Ciò che mi ha maggiormente colpita, oltre alla sofferenza di Sara e alla decisione (così come il comportamento di Anna), è stata la lucidità di Kate. Una bambina sopravvissuta alla malattia più di quanto si sarebbe pensato. Adolescente, in molti suoi dialoghi, suoi comportamenti ho letto una lucidità che mi ha fatto rabbrividire. Rispetto alla sua condizione, alla sua vita in continuo pericolo, rispetto alla sofferenza.
Per non parlare di Jesse: un ragazzo che è apparso ai miei occhi come una cartina al tornasole di una situazione familiare difficile.

E’ un romanzo, è vero. Ma non ho fatto fatica ad immaginare reali situazioni di sofferenza – molto più comuni di quanto si possa pensare – e l’ombra del romanzo ha lasciato il posto alle sofferenze vere di situazioni così. Anche perché non si tratta di una storia del tutto inventata ma “plasmata” su una storia vera.
Una lettura che mi ha anche cambiata e non esagero nel dire ciò.
Mi ha fatto capire quanto sia precaria la condizione umana e lo ha fatto con la delicatezza e l’immediatezza di un racconto efficace e profondo. Mi ha fatto riflettere su quante conseguenze inimmaginabili possano avere le scelte di un genitore rispetto ai propri figli. Mi ha fatto pensare a quante occasioni sprecate possono trasformarsi in rimpianti in un battito d’ali.

Il finale mi ha sconvolta. Toccata, ancor di più di tutto il racconto, forse, per quanto possibile. Mi ha commossa al punto da avere la sensazione di soffrire in prima persona per quanto stava accadendo. Imprevedibile, inaspettato, struggente. Un finale che avevo immaginato del tutto diverso ma che sarebbe stato scontato, in quel caso.
Uno dei più bei libri che abbia letto fino ad ora.
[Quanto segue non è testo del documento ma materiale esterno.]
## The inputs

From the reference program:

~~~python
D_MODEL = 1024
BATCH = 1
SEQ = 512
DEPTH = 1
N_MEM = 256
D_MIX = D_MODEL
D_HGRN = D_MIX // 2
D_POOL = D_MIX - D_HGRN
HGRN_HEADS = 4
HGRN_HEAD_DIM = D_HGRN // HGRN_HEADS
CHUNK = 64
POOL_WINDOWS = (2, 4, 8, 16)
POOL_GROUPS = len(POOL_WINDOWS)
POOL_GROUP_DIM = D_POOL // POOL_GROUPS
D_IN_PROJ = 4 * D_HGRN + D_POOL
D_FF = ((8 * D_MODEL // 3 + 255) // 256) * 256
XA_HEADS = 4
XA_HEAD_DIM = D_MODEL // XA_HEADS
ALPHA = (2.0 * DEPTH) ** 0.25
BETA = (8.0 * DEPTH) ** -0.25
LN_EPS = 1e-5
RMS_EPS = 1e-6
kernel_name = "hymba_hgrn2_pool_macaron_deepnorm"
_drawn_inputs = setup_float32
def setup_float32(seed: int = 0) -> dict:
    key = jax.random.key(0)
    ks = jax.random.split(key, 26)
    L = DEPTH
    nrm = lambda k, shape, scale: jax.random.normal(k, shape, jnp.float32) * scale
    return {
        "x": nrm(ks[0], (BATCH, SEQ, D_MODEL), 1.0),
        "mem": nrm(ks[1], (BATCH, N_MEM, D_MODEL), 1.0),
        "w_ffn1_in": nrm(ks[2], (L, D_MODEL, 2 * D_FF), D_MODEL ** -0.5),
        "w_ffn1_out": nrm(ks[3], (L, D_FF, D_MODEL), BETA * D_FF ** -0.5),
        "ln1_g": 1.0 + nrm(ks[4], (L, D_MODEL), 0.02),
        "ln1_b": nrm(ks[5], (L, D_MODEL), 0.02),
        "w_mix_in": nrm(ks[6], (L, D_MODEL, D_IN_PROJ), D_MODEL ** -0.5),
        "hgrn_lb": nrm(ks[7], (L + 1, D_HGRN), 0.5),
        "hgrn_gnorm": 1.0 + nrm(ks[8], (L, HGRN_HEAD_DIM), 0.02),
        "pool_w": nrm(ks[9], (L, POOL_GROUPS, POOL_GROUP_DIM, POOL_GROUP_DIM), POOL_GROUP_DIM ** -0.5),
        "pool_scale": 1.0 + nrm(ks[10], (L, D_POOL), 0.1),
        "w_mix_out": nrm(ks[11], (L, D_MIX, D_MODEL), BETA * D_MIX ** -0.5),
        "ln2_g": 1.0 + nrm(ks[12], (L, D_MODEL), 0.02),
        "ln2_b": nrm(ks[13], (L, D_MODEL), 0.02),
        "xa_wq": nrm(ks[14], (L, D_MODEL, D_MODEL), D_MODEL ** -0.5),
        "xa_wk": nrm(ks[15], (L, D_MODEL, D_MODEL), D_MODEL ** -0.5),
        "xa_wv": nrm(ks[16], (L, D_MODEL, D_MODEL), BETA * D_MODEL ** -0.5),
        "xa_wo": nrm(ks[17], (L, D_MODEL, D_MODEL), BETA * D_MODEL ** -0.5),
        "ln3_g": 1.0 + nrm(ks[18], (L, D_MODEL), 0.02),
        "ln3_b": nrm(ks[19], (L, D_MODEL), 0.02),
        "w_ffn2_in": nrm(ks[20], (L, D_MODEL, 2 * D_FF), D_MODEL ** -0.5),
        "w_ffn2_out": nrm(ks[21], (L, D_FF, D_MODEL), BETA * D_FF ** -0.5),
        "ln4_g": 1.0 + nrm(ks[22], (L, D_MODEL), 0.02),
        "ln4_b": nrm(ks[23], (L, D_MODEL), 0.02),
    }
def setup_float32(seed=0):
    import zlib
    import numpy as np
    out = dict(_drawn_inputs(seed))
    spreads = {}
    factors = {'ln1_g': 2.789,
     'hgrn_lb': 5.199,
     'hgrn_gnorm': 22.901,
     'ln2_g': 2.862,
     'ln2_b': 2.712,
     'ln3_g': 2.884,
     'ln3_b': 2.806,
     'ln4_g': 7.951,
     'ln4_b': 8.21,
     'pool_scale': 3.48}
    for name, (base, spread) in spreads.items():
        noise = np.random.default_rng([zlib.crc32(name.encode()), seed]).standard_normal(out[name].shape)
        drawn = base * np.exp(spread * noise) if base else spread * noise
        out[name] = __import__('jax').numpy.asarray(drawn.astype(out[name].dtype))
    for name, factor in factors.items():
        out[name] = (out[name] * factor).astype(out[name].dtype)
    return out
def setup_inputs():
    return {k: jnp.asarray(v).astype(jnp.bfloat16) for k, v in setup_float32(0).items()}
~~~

Un libro che consiglio senza riserve tranne che, forse, nel caso in cui si stia vivendo una situazione analoga perché in quel caso farebbe molto male obbligando a riflettere su aspetti “scomodi” di una situazione che di comodo ha ben poco.

1 commento:

  1. L'ho finito di leggere oggi. Non mi aspettavo proprio un finale così! Comunque hai ragione, un libro che scorre bene, mi è piaciuto il modo in cui è scritto: ogni capitolo dal punto di vista di uno dei personaggi, anche se mi aspettavo che lo stile variasse di più in base al personaggio che dava il titolo al capitolo.